Le peintre, ne se rendant pas compte des changements qu'il observait, était désireux de visiter l'atelier de son ancien camarade. Certes, il ne montait pas cinq étages pour voir les nouvelles oeuvres de Laurent, qui allaient sûrement lui donner des nausées; il avait la seule envie de contenter sa curiosité.

Quand il fut monté et qu'il eut jeté un coup d'oeil sur les toiles accrochées aux murs, son étonnement redoubla. Il y avait là cinq études, deux têtes de femme et trois têtes d'homme, peintes avec une véritable énergie; l'allure en était grasse et solide, chaque morceau s'enlevait par taches magnifiques sur les fonds d'un gris clair. L'artiste s'approcha vivement, et, stupéfait, ne cherchant même pas à cacher sa surprise:

—C'est toi qui as fait cela? demanda-t-il à Laurent.

—Oui, répondit celui-ci. Ce sont des esquisses qui me serviront pour un grand tableau que je prépare.

—Voyons, pas de blague, tu es vraiment l'auteur de ces machines-là?

—Eh! oui. Pourquoi n'en serais-je pas l'auteur?

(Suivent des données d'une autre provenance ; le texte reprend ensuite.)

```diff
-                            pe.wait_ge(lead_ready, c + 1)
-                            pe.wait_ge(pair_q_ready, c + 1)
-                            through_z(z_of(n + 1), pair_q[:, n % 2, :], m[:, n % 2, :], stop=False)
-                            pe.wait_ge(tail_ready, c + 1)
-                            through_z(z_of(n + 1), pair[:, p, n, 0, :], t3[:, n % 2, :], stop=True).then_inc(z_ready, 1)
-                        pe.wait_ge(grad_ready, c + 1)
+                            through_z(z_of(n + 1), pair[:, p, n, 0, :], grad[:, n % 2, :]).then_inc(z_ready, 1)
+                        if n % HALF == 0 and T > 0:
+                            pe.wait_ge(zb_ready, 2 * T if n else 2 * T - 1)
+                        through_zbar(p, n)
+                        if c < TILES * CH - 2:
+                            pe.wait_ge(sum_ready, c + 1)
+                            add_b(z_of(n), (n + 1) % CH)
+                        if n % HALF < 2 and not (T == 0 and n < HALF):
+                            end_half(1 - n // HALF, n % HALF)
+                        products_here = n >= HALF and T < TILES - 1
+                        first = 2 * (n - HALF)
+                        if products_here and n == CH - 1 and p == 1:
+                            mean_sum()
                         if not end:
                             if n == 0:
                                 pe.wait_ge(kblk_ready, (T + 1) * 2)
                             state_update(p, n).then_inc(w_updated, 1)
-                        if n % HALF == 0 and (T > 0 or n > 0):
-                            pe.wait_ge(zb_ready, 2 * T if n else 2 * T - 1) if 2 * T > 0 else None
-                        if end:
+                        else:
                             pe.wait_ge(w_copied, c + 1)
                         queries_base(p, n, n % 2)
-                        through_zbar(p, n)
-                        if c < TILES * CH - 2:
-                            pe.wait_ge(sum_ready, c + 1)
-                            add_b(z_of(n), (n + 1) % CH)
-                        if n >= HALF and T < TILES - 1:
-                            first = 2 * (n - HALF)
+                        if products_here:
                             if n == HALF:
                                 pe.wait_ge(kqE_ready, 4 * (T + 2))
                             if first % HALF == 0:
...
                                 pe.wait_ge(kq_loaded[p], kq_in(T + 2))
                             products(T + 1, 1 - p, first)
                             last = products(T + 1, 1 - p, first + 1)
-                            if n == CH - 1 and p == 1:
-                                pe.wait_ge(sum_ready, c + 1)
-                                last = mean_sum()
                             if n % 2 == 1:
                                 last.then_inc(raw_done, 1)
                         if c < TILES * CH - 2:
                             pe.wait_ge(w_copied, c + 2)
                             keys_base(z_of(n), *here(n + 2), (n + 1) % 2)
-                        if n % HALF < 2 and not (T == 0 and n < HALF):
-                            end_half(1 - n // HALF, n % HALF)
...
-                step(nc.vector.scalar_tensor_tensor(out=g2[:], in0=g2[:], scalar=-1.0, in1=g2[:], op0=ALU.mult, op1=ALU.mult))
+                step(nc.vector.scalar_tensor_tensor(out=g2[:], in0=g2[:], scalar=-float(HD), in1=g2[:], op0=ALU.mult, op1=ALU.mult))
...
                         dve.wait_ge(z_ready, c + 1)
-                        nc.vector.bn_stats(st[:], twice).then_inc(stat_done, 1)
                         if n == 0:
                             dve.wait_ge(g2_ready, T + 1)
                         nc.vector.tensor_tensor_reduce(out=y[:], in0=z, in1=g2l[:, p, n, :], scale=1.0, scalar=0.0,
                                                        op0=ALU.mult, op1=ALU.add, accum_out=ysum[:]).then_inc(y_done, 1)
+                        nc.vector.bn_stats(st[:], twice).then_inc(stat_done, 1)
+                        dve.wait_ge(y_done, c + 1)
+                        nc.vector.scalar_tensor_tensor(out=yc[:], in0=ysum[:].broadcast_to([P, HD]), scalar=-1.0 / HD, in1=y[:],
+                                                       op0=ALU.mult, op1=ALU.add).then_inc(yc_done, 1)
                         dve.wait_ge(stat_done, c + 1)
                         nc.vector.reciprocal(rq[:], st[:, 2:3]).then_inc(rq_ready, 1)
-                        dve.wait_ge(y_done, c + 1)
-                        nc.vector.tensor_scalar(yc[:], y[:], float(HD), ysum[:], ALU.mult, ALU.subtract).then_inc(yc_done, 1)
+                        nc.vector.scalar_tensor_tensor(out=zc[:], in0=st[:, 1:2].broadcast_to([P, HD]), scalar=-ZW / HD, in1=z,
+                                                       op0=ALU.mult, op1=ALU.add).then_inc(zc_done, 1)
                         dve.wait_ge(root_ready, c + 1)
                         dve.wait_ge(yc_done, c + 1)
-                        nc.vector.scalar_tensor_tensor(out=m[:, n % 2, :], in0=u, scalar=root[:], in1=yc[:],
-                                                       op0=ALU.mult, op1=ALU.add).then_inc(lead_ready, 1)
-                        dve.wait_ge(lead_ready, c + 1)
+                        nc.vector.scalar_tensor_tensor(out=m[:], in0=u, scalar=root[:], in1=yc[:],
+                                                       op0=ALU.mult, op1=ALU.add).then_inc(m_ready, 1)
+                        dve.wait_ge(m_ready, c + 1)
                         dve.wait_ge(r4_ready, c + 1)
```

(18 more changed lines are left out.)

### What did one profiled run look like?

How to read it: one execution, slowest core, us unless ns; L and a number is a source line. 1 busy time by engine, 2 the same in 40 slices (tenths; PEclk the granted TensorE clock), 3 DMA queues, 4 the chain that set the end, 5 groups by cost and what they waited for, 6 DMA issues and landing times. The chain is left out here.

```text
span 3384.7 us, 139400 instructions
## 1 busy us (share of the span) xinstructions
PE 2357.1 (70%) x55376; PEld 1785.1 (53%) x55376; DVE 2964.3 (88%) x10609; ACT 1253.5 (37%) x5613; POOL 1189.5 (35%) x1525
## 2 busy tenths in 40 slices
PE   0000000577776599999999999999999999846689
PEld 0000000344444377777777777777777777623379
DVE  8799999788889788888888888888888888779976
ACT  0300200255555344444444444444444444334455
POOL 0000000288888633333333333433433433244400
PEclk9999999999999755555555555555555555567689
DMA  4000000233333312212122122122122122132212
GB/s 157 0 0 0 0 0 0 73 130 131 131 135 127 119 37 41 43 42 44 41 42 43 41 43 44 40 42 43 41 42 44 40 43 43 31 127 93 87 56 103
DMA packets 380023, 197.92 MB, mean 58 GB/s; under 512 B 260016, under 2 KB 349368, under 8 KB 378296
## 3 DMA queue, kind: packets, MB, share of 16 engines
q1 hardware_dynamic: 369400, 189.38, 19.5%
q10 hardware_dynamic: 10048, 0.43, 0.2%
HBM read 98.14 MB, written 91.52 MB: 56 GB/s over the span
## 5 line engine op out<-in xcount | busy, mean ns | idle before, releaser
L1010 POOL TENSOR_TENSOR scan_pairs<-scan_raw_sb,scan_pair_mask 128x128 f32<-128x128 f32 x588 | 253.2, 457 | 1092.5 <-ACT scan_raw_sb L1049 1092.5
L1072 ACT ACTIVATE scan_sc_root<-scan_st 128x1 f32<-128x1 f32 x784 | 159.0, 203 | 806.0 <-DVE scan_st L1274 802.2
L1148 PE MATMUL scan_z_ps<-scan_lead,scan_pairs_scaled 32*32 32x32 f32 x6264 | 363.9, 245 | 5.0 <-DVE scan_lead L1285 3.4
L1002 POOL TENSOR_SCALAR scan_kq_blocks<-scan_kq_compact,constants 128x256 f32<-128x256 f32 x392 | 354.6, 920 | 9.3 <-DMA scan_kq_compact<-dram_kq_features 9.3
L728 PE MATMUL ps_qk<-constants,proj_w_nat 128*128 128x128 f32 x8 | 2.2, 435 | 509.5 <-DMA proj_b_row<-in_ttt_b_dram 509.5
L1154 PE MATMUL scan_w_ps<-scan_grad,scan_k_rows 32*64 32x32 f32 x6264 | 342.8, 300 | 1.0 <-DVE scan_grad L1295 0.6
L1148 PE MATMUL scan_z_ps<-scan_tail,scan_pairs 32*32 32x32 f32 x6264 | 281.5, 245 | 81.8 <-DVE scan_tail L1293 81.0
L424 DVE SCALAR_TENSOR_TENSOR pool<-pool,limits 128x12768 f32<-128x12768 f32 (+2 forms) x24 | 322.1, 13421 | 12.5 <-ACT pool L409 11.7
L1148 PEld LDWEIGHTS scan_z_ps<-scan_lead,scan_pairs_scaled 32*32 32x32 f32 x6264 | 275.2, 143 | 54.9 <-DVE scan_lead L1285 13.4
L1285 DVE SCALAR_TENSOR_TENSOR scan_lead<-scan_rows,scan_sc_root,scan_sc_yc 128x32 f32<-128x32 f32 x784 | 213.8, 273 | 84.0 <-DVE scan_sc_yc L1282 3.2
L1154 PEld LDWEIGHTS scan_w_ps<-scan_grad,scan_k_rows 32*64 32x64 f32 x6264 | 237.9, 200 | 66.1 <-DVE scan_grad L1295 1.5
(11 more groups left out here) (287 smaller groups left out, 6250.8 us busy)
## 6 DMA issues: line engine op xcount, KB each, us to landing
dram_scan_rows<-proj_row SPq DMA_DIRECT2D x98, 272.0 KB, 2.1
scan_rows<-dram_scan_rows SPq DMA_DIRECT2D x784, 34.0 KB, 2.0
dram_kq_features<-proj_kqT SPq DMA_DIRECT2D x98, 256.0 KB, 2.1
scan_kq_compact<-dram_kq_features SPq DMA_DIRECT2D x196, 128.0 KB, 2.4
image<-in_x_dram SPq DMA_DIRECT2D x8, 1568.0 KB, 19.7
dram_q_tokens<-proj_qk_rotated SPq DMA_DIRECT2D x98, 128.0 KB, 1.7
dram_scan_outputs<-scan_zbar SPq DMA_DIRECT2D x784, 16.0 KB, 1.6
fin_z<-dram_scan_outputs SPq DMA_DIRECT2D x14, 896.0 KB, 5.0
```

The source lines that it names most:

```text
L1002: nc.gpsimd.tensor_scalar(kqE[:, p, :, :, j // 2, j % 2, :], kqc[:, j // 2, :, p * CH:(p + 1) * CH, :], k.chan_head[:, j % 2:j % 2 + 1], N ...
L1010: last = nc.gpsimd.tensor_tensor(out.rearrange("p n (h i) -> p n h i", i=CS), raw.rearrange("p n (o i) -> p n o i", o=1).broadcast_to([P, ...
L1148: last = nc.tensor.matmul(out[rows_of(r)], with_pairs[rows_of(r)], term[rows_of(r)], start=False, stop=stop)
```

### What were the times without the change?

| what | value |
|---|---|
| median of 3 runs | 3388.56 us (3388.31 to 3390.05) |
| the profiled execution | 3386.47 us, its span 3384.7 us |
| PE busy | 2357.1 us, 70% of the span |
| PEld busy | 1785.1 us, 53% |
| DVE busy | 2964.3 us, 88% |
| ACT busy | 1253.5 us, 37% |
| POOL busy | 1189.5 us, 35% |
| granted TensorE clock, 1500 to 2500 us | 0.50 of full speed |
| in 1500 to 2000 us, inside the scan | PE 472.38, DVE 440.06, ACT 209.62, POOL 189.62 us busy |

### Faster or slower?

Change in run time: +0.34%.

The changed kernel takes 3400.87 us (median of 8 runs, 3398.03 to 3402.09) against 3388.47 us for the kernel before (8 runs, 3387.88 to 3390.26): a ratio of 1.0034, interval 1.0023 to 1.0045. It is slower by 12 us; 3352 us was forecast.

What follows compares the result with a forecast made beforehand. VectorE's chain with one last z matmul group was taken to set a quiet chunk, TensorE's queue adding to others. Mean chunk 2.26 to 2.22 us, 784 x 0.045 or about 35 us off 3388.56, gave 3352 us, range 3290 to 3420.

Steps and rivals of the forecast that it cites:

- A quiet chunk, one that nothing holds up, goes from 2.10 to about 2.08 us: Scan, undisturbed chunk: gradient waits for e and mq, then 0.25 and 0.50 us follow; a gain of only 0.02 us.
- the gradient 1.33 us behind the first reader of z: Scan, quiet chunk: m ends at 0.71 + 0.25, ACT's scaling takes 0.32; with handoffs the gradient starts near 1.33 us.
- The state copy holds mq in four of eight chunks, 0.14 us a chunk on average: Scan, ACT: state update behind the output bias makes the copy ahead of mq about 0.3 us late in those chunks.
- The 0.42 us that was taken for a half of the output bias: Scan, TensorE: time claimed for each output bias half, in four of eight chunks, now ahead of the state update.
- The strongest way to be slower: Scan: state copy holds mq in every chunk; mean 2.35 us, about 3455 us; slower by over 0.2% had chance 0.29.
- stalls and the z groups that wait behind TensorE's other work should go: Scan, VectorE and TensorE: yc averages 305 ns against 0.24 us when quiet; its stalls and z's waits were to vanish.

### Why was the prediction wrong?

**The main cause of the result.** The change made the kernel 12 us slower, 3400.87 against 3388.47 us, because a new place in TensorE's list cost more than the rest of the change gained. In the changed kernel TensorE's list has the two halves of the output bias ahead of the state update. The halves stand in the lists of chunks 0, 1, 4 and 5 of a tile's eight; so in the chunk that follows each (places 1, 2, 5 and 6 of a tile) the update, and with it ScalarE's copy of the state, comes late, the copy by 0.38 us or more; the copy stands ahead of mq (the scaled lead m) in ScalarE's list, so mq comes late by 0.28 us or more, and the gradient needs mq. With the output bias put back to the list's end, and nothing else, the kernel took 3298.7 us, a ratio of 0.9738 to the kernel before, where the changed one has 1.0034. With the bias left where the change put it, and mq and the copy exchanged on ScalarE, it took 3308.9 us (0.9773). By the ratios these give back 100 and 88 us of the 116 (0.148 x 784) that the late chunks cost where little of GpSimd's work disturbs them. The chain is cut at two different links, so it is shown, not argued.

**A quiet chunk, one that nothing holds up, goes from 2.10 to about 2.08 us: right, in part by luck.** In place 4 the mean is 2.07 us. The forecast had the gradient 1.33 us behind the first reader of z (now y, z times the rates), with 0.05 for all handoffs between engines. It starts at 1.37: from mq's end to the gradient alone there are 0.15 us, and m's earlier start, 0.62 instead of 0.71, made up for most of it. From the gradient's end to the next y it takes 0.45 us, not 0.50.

Le peintre n'osa répondre: « Parce que ces toiles sont d'un artiste, et que tu n'as jamais été qu'un ignoble maçon. » Il resta longtemps en silence devant les études. Certes, ces études étaient gauches, mais elles avaient une étrangeté, un caractère si puissant qu'elles annonçaient un sens artistique des plus développés. On eût dit de la peinture vécue. Jamais l'ami de Laurent n'avait vu des ébauches si pleines de hautes promesses. Quand il eut bien examiné les toiles, il se tourna vers l'auteur:

—Là, franchement, lui dit-il, je ne t'aurais pas cru capable de peindre ainsi. Où diable as-tu appris à avoir du talent? Ça ne s'apprend pas d'ordinaire. Et il considérait Laurent, dont la voix lui semblait plus douce, dont chaque geste avait une sorte d'élégance. Il ne pouvait deviner l'effroyable secousse qui avait changé cet homme, en développant en lui des nerfs de femme, des sensations aiguës et délicates. Sans doute un phénomène étrange s'était accompli dans l'organisme du meurtrier de Camille. Il est difficile à l'analyse de pénétrer à de telles profondeurs. Laurent était peut-être devenu artiste comme il était devenu peureux, à la suite du grand détraquement qui avait bouleversé sa chair et son esprit. Auparavant, il étouffait sous le poids lourd de son sang, il restait aveuglé par l'épaisse vapeur de santé qui l'entourait; maintenant, maigri, frissonnant, il avait la verve inquiète, les sensations vives et poignantes des tempéraments nerveux. Dans la vie de terreur qu'il menait, sa pensée délirait et montait jusqu'à l'extase du génie; la maladie en quelque sorte "morale", la névrose dont tout son être était secoué, développait en lui un sens artistique d'une lucidité étrange; depuis qu'il avait tué, sa chair s'était comme allégée, son cerveau éperdu lui semblait immense, et, dans ce brusque agrandissement de sa pensée, il voyait passer des créations exquises, des rêveries de poète. Et c'est ainsi que ses gestes avaient pris une distinction subite, c'est ainsi que ses oeuvres étaient belles, rendues tout d'un coup personnelles et vivantes.

Son ami n'essaya pas davantage de s'expliquer la naissance de cet artiste. Il s'en alla avec son étonnement. Avant de partir, il regarda encore les toiles et dit à Laurent:

—Je n'ai qu'un reproche à te faire, c'est que toutes tes études ont un air de famille. Ces cinq têtes se ressemblent. Les femmes elles-mêmes prennent je ne sais quelle allure violente qui leur donne l'air d'hommes déguisés…. Tu comprends, si tu veux faire un tableau avec ces ébauches-là, il faudra changer quelques-unes des physionomies; tes personnages ne peuvent pas être tous frères, cela ferait rire.